Irene quiere un perro. Está cansada de sólo poder jugar con Aria, la loquísima boyera de Berna que tiene su tía, o con Duna, la pequeña teckel de Andrés y María… Ella quiere tener un perro suyo, jugar con él, meterlo en su cama, que le chupe la cara cuando juegan en el sofá, bañarlo, sacarlo a pasear y hasta recoger sus caquitas cuando va por la calle. Ella quiere un perro y basta. Ante su insistencia, sus papás han decidido bajar los brazos y ceder a sus deseos….

A los papás de Irene y a los del resto de niñas y niños, hay que decirles que tener un perro es una decisión que implica una tremenda responsabilidad; además, una responsabilidad que ha de ser compartida. O dicho de otro modo, el perro que tendrá Irene, lo tendrán también sus papás, ellos habrán de pensar en sacarlo, en llevarlo al veterinario, en atenderlo en cada momento; en resumen, habrán de pensar en que tienen otro niño, que va a demandar de ellos un cuidado constante. Los perros aman, sufren, enferman, hacen travesuras… exactamente igual que el resto de los miembros de la familia y han de ser atendidos con el mismo amor y con el mismo cuidado.

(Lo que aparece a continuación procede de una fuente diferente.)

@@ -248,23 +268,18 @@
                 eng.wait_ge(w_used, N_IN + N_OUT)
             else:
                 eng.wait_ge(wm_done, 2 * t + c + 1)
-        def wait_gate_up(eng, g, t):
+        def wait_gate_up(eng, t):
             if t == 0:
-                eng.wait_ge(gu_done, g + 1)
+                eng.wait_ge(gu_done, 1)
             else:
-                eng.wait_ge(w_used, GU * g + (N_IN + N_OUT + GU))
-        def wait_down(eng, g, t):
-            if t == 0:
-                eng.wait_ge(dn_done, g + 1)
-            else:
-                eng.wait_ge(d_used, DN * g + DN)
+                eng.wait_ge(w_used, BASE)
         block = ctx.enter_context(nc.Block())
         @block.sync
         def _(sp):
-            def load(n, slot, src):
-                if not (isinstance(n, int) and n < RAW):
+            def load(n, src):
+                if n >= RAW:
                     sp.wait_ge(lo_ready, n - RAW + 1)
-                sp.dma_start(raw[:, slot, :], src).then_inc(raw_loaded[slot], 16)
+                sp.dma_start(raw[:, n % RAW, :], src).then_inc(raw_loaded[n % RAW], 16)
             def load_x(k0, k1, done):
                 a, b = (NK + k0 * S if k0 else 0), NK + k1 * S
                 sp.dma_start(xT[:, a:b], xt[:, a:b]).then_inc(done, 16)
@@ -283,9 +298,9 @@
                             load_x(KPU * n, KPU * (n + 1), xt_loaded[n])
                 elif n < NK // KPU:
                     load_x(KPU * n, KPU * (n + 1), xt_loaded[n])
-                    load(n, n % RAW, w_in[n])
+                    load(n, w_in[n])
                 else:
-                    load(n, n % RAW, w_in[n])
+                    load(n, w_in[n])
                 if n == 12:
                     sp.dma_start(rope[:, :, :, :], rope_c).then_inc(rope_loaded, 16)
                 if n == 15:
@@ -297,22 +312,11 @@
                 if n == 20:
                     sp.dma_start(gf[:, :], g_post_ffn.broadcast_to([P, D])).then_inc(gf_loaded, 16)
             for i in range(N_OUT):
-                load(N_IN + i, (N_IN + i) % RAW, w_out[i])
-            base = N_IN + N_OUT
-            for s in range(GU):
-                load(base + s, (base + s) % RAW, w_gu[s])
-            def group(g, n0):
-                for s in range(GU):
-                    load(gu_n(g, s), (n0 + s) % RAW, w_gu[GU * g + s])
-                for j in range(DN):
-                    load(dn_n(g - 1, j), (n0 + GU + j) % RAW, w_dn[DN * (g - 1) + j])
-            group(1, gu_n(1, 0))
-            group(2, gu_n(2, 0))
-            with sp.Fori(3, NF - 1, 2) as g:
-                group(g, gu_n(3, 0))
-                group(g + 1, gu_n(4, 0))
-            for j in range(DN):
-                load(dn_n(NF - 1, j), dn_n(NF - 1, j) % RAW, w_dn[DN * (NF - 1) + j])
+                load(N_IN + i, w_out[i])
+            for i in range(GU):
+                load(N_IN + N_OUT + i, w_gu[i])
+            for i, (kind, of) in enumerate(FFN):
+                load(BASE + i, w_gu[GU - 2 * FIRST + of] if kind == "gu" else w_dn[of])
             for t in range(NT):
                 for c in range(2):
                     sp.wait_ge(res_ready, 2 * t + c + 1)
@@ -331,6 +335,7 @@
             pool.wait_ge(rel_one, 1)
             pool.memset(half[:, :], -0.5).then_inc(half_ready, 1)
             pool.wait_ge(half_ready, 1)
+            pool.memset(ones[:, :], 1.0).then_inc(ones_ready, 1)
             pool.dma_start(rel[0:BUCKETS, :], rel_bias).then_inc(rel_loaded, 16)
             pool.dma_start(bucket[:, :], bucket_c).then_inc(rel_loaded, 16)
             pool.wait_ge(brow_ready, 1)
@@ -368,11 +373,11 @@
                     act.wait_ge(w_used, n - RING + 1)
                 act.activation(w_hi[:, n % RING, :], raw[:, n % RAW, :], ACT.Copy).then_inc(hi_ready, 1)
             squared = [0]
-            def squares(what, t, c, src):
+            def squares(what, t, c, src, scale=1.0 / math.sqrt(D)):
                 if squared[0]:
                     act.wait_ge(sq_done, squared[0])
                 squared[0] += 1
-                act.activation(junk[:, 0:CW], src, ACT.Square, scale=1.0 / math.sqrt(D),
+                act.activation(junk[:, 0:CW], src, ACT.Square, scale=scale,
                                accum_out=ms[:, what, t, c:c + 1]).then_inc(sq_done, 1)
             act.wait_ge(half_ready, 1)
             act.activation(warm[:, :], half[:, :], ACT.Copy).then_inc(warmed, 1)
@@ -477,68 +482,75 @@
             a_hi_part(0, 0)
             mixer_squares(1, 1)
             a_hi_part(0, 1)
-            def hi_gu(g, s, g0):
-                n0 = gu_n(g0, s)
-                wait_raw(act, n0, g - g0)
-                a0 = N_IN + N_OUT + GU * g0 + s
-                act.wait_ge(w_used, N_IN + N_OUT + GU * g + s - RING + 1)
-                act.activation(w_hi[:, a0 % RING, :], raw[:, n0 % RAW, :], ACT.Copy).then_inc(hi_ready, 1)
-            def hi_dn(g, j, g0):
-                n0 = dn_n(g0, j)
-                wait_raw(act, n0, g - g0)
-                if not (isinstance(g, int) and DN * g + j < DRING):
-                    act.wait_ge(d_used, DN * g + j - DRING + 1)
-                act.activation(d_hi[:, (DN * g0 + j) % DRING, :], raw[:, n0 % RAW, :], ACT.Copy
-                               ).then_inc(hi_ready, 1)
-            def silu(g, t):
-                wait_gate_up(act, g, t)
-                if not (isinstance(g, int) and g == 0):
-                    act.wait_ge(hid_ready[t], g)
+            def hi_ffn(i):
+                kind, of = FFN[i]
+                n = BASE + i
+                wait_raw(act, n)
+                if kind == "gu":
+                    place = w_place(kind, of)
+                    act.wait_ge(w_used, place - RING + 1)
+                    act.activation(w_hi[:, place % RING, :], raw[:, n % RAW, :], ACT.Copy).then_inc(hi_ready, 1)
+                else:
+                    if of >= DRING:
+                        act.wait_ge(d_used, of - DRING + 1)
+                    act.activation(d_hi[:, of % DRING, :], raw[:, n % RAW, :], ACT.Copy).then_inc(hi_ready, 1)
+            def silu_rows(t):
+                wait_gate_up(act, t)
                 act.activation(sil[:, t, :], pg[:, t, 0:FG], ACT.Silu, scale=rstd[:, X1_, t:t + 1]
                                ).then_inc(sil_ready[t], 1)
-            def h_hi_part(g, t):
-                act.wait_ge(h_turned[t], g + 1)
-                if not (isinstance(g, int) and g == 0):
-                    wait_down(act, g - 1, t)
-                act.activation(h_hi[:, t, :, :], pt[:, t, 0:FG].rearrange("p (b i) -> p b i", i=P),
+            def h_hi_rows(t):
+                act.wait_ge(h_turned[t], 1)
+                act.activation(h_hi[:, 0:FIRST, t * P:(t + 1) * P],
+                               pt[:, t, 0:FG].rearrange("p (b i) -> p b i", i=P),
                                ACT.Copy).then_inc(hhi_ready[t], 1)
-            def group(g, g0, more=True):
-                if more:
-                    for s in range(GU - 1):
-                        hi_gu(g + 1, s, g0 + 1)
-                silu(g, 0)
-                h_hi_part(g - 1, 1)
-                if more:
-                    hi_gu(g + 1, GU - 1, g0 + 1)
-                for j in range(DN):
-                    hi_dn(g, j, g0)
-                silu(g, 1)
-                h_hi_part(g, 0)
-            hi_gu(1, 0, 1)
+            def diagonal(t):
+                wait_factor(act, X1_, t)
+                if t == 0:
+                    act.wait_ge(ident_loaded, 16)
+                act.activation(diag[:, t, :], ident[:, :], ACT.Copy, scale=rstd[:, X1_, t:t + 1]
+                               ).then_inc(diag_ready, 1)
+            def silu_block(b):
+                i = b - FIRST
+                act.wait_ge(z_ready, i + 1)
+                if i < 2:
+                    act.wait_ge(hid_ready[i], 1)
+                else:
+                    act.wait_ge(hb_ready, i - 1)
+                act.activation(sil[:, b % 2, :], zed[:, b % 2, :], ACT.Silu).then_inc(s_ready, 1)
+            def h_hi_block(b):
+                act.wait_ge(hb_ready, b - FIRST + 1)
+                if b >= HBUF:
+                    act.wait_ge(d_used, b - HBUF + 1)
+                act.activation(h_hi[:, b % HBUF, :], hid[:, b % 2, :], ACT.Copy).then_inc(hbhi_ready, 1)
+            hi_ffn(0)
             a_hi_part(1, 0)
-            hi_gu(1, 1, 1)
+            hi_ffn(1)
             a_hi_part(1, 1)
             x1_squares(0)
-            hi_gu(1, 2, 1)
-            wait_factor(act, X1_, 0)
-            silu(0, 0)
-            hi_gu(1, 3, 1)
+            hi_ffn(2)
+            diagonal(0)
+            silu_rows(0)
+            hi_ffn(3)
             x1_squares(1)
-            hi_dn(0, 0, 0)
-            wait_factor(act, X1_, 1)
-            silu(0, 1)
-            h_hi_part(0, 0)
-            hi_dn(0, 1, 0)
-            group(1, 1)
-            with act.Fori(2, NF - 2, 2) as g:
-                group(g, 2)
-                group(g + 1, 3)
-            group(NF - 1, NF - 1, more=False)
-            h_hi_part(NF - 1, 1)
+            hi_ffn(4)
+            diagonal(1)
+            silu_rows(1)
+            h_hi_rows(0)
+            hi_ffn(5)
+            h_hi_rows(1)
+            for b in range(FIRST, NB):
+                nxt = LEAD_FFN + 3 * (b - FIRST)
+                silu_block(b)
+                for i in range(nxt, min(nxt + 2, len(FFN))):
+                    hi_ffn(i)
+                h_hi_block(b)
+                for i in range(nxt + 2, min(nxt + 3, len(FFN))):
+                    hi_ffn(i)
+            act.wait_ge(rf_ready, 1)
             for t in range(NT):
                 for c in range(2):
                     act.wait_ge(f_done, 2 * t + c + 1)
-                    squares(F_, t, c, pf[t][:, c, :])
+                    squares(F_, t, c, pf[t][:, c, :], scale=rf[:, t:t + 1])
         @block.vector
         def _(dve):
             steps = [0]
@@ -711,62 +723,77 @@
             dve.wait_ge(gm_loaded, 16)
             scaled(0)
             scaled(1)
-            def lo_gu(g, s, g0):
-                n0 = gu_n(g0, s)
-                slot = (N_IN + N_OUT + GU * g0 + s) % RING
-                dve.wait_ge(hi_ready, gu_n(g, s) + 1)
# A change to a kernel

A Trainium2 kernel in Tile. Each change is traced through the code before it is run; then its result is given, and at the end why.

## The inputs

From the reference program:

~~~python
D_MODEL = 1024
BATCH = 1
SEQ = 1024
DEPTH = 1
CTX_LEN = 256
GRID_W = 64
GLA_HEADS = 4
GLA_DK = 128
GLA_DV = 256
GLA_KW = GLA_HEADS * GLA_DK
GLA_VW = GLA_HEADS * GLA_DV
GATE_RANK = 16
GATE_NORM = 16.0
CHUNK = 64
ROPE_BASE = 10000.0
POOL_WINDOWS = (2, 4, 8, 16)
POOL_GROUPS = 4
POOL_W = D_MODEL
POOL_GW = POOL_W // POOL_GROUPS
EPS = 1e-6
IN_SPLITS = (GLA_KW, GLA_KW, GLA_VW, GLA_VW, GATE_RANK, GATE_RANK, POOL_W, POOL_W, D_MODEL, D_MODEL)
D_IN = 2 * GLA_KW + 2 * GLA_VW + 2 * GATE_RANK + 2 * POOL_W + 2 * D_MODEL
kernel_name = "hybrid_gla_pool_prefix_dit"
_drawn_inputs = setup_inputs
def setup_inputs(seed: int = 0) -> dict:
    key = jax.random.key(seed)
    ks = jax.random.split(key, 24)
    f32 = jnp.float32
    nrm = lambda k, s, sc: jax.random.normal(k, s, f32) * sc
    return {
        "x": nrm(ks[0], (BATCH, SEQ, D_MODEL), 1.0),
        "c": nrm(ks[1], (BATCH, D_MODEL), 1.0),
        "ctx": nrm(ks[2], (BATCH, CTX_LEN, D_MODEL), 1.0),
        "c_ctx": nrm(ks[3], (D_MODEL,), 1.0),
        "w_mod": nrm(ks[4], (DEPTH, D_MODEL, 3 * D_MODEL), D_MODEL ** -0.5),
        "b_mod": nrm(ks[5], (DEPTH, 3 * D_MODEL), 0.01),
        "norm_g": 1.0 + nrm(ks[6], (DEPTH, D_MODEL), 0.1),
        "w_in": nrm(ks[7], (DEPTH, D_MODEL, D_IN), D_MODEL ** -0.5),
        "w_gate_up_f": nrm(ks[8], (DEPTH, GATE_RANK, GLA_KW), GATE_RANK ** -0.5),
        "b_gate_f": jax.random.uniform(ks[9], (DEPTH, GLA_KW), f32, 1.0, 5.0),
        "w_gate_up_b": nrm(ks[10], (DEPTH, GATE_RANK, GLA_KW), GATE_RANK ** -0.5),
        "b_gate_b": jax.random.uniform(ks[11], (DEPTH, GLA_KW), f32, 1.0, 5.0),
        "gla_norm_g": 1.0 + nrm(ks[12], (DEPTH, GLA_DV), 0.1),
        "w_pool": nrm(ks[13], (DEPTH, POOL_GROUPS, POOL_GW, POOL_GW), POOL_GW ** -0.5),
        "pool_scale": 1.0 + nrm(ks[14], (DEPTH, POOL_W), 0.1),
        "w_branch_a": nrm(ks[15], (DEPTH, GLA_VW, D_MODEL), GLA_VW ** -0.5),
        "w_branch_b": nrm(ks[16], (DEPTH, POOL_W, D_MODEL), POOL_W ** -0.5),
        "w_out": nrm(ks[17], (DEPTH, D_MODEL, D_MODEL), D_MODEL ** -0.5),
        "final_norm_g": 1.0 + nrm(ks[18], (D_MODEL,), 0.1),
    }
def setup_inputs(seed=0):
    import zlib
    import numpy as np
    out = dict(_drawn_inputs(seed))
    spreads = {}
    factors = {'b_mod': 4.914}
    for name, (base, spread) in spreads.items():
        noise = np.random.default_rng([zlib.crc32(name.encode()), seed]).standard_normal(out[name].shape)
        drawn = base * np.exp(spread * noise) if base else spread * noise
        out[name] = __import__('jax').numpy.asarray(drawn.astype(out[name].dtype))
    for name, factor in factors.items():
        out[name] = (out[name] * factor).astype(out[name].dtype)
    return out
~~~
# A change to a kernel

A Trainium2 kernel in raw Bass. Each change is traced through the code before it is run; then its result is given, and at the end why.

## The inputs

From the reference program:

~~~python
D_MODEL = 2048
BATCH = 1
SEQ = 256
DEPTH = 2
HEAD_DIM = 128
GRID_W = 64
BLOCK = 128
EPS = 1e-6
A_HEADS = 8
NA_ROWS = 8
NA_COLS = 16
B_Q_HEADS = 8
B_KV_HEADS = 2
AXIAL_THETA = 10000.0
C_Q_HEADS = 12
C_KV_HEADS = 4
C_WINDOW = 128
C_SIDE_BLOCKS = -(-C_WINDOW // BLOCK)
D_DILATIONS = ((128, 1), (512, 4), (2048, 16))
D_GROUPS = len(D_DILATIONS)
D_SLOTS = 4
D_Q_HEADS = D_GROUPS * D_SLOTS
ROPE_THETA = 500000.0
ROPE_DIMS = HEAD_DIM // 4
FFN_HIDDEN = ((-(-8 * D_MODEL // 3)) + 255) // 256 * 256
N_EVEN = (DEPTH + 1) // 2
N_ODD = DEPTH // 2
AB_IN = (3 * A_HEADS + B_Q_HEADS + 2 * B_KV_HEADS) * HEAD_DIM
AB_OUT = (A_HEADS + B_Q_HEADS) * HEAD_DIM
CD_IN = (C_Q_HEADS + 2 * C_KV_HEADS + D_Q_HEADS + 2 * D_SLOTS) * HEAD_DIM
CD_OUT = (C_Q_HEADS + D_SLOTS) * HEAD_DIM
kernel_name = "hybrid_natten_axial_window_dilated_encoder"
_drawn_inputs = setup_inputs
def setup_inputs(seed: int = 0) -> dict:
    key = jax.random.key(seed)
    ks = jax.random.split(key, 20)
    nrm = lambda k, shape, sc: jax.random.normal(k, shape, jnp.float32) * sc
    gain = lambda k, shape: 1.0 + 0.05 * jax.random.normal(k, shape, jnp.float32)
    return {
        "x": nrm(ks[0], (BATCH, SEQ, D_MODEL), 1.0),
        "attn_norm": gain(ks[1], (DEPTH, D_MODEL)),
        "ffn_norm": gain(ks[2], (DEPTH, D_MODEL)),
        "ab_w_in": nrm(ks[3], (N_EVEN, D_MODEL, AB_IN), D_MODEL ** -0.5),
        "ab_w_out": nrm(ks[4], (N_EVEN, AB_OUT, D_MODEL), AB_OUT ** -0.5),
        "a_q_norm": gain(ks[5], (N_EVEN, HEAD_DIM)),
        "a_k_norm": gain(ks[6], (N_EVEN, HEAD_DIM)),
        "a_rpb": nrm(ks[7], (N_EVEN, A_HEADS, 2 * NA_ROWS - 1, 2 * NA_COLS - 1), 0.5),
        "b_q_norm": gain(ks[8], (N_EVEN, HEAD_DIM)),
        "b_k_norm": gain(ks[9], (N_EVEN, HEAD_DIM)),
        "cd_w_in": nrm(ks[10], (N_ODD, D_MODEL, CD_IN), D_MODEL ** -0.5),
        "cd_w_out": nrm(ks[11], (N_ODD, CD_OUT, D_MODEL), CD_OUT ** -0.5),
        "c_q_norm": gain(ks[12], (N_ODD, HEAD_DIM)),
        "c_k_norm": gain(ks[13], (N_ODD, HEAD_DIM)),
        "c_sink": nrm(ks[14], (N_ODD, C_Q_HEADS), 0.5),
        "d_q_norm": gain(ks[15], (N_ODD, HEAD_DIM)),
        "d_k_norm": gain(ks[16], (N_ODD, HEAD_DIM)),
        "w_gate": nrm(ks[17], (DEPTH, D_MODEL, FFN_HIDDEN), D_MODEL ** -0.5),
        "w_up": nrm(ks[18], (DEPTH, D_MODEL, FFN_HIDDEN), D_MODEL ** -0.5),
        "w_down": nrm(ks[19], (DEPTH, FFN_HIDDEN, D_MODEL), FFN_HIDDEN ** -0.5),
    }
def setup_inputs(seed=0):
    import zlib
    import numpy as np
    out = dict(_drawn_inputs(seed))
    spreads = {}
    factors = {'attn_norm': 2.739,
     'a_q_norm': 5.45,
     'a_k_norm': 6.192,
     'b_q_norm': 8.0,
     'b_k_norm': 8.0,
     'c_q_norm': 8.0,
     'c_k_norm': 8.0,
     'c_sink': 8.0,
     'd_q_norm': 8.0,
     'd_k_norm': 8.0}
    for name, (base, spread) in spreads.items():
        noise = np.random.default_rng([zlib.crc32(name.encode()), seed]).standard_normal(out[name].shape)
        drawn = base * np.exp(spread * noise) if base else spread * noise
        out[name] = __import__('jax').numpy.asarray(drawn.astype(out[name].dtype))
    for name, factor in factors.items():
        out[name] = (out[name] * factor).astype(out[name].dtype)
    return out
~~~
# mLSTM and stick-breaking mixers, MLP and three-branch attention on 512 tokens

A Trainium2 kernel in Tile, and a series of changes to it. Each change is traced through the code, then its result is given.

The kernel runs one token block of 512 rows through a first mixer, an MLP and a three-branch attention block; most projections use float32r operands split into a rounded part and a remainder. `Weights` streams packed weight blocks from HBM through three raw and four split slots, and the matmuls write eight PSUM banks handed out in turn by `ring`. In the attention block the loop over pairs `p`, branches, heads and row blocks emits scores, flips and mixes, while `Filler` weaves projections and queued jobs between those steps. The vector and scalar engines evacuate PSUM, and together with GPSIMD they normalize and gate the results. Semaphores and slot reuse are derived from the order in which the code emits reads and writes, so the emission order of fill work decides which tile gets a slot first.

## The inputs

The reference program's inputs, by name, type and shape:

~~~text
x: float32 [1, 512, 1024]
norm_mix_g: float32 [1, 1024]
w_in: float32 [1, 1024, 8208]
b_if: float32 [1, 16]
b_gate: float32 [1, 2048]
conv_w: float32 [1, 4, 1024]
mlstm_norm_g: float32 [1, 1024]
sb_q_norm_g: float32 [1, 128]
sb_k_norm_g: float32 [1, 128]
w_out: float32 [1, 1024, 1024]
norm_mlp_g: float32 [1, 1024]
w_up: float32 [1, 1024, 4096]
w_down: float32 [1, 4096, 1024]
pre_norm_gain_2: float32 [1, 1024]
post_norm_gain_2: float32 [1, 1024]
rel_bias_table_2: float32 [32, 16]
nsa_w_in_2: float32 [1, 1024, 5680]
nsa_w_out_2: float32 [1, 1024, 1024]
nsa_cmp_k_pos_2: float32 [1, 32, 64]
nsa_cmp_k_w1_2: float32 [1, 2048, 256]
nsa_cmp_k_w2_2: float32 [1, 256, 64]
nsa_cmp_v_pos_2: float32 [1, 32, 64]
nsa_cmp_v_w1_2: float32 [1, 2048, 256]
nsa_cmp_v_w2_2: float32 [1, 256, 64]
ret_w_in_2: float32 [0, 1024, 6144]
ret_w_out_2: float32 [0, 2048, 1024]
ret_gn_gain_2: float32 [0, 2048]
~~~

A través de su perro, Irene va a ingresar también en una formidable escuela en la que experimentará el valor del cuidado y la atención a otro ser vivo, el compromiso con sus necesidades, la responsabilidad respecto del comportamiento de su peludo o la entrega a una criatura que le va a exigir más de lo que pensaba en un primer momento.

Todo lo demás, por supuesto, lo aportará su nuevo compañero: ternura, cariño, diversión, lealtad, compañía, amor… algo que hará de Irene – sin duda – una persona mejor.